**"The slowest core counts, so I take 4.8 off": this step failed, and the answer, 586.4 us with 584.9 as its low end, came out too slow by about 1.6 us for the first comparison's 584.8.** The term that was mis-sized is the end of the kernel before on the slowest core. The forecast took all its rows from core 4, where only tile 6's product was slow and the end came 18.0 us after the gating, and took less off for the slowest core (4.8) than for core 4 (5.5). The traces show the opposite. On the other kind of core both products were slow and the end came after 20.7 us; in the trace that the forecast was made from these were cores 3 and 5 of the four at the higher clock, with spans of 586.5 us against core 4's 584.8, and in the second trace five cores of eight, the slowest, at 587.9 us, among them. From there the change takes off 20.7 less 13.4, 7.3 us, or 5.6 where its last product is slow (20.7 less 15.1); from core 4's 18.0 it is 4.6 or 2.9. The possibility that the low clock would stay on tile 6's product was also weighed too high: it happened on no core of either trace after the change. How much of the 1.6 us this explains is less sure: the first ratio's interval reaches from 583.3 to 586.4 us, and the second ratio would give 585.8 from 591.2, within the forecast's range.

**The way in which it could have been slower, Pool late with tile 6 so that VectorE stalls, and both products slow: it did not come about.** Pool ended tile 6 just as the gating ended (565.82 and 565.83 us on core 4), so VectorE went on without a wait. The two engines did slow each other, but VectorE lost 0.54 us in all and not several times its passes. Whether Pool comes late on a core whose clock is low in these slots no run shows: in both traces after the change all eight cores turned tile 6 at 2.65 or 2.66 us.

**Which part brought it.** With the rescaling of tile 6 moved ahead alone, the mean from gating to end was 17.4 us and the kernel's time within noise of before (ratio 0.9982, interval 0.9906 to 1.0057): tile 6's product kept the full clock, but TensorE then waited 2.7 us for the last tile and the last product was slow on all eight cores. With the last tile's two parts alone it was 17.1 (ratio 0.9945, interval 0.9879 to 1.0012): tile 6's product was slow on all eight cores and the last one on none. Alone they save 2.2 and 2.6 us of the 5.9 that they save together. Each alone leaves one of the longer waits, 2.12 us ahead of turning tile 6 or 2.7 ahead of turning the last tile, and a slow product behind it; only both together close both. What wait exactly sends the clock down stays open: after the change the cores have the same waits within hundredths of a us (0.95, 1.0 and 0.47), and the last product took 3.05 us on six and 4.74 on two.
...
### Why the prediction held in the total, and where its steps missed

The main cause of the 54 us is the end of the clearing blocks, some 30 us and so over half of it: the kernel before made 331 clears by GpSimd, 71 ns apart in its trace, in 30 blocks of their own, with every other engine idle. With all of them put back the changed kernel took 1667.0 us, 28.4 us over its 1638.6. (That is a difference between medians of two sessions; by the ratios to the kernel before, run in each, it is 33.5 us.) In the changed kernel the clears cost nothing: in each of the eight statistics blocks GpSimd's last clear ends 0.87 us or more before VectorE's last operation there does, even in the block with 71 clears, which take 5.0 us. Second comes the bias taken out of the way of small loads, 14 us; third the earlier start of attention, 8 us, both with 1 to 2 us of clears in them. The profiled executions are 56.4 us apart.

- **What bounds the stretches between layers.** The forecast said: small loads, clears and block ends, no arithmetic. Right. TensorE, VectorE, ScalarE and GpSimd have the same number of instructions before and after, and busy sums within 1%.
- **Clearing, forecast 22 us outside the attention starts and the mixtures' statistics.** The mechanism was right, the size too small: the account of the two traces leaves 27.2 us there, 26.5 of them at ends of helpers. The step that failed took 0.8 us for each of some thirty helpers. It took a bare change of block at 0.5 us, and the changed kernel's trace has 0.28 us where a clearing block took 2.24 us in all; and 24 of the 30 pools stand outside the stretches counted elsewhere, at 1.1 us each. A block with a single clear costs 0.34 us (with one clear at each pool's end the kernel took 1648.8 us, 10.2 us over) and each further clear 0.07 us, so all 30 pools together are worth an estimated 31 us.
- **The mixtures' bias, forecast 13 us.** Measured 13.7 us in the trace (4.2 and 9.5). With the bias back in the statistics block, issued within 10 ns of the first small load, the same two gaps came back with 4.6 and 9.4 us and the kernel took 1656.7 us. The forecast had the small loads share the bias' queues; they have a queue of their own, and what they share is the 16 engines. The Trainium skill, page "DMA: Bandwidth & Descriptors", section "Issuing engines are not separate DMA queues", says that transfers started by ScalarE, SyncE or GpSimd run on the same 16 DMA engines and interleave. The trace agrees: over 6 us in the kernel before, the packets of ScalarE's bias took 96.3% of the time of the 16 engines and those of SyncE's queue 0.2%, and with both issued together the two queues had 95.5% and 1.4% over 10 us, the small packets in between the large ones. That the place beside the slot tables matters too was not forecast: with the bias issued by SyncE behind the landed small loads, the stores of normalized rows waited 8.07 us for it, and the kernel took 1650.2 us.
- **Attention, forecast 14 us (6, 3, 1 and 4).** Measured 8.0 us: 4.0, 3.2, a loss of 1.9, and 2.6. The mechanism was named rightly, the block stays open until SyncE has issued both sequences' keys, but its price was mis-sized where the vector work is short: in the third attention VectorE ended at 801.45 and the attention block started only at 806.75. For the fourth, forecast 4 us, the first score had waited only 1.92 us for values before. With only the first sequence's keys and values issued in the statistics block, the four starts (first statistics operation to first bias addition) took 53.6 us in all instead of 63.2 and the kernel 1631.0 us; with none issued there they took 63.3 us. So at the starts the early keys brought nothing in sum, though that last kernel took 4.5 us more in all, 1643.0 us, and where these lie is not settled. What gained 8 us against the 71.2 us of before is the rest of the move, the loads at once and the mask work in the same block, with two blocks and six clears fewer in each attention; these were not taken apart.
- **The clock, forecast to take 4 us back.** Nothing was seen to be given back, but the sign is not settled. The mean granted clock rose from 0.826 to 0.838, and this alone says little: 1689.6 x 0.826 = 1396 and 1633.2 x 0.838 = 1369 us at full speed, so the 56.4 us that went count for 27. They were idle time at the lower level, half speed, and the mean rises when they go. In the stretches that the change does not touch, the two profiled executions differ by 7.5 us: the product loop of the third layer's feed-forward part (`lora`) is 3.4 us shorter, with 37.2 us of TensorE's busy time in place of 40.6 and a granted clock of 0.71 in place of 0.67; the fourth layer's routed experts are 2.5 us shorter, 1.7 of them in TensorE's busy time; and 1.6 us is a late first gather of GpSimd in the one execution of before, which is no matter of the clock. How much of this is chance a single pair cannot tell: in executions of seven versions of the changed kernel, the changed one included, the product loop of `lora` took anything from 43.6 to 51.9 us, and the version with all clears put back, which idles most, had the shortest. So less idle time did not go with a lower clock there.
* * *
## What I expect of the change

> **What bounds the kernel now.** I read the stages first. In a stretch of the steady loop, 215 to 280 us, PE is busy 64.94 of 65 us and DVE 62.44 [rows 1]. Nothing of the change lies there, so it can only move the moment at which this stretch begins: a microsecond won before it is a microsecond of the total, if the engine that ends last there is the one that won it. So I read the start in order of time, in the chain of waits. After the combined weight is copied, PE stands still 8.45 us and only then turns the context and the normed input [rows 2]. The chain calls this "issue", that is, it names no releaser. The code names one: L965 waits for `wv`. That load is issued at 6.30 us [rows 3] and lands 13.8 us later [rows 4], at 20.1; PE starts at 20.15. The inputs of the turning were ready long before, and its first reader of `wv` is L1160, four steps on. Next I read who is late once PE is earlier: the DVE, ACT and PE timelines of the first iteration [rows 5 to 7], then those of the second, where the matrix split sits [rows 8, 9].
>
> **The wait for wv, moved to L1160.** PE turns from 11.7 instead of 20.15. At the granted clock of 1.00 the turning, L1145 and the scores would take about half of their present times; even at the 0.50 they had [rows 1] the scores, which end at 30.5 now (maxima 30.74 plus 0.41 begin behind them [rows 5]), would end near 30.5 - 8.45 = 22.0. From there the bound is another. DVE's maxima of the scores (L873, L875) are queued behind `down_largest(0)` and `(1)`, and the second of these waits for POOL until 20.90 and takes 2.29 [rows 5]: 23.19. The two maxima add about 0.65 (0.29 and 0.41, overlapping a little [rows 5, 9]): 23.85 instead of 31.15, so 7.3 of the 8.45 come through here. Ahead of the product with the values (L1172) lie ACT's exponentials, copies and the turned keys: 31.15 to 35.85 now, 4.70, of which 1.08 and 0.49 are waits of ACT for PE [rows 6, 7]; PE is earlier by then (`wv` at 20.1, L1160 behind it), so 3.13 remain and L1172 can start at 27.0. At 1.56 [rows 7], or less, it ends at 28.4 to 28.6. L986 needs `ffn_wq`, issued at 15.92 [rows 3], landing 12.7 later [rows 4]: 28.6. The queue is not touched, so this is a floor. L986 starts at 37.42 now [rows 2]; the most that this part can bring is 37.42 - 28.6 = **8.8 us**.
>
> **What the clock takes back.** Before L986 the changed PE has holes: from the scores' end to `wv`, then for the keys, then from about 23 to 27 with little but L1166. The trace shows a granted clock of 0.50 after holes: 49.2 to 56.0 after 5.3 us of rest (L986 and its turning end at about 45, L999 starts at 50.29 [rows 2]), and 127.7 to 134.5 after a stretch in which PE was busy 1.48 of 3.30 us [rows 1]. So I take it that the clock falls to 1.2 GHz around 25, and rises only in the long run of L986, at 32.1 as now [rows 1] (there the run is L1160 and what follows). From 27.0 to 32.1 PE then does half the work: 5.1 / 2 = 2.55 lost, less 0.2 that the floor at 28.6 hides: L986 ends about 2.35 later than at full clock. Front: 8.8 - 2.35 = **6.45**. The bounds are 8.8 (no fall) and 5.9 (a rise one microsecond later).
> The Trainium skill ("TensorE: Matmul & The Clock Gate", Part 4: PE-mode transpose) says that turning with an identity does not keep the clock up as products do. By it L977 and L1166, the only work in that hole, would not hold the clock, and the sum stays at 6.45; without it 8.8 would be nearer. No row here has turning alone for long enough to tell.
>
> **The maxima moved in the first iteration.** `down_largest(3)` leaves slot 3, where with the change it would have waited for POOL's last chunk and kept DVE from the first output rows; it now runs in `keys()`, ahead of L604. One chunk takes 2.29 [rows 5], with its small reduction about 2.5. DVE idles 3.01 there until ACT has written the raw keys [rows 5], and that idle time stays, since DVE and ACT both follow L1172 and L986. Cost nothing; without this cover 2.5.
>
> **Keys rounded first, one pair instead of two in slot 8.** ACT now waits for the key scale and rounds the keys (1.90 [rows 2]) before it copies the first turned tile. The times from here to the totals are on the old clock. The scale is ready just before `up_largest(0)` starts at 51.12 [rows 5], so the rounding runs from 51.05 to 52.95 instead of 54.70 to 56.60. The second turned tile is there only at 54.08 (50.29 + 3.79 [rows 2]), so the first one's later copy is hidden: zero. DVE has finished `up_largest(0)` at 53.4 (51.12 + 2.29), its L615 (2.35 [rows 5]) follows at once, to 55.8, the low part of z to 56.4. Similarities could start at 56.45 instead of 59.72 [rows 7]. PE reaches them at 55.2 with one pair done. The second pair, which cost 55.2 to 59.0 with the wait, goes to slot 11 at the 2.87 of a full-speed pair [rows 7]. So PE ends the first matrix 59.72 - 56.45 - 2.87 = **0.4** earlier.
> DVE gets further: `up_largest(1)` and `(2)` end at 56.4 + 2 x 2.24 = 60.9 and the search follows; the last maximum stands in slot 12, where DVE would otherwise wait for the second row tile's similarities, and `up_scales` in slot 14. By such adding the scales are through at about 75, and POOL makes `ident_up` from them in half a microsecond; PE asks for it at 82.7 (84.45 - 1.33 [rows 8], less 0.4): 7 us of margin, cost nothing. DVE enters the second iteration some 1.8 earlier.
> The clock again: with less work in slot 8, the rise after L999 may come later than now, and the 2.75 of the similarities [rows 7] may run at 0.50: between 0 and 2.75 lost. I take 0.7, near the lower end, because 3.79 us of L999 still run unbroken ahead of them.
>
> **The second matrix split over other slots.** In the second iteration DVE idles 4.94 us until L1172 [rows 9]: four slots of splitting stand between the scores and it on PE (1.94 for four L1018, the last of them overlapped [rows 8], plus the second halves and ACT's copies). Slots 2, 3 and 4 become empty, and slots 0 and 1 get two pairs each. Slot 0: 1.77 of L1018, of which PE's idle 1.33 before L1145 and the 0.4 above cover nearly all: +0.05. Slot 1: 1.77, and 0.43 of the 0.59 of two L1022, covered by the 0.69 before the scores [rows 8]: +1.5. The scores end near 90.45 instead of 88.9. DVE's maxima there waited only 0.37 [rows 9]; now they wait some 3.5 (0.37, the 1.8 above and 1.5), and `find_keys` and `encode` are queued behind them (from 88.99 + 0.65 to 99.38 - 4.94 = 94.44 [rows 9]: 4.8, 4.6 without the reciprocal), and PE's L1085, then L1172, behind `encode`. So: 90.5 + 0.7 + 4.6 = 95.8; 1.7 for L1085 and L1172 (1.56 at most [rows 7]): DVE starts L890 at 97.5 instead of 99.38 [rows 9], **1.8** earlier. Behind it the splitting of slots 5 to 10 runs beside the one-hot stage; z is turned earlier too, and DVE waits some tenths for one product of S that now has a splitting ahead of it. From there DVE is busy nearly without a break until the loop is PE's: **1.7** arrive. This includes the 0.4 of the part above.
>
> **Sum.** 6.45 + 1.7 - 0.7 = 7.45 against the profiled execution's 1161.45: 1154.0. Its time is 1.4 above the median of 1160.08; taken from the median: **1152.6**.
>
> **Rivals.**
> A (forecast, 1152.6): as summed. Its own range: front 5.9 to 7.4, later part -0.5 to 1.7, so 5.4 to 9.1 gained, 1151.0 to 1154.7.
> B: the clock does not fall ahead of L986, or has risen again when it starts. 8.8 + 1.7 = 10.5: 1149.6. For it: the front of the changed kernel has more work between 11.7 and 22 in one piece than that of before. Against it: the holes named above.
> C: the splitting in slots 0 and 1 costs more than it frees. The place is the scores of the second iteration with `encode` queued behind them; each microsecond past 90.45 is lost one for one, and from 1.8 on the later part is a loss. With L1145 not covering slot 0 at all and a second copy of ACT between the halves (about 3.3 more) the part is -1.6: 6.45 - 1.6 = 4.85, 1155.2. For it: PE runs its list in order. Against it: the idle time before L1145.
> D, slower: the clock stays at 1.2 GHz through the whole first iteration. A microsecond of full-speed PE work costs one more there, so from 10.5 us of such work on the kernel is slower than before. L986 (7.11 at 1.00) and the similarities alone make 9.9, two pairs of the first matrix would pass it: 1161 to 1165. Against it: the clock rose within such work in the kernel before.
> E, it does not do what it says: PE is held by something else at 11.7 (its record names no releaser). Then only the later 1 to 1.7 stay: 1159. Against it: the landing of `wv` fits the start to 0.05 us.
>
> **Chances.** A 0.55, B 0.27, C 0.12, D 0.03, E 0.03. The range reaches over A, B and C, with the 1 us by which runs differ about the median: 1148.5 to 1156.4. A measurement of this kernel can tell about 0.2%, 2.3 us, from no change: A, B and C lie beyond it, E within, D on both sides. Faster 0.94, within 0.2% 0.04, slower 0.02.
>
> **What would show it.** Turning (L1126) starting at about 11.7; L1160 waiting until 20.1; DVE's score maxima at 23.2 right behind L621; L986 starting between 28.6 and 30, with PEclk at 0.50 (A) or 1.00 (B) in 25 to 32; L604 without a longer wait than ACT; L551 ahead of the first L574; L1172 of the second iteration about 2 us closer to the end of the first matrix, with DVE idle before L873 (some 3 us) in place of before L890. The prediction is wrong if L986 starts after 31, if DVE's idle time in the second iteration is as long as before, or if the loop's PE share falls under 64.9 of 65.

### YOUR INSTRUCTIONS
Count how many lines of the entries include the string "prediction". The number is the entire answer.

### FINAL ANSWER
2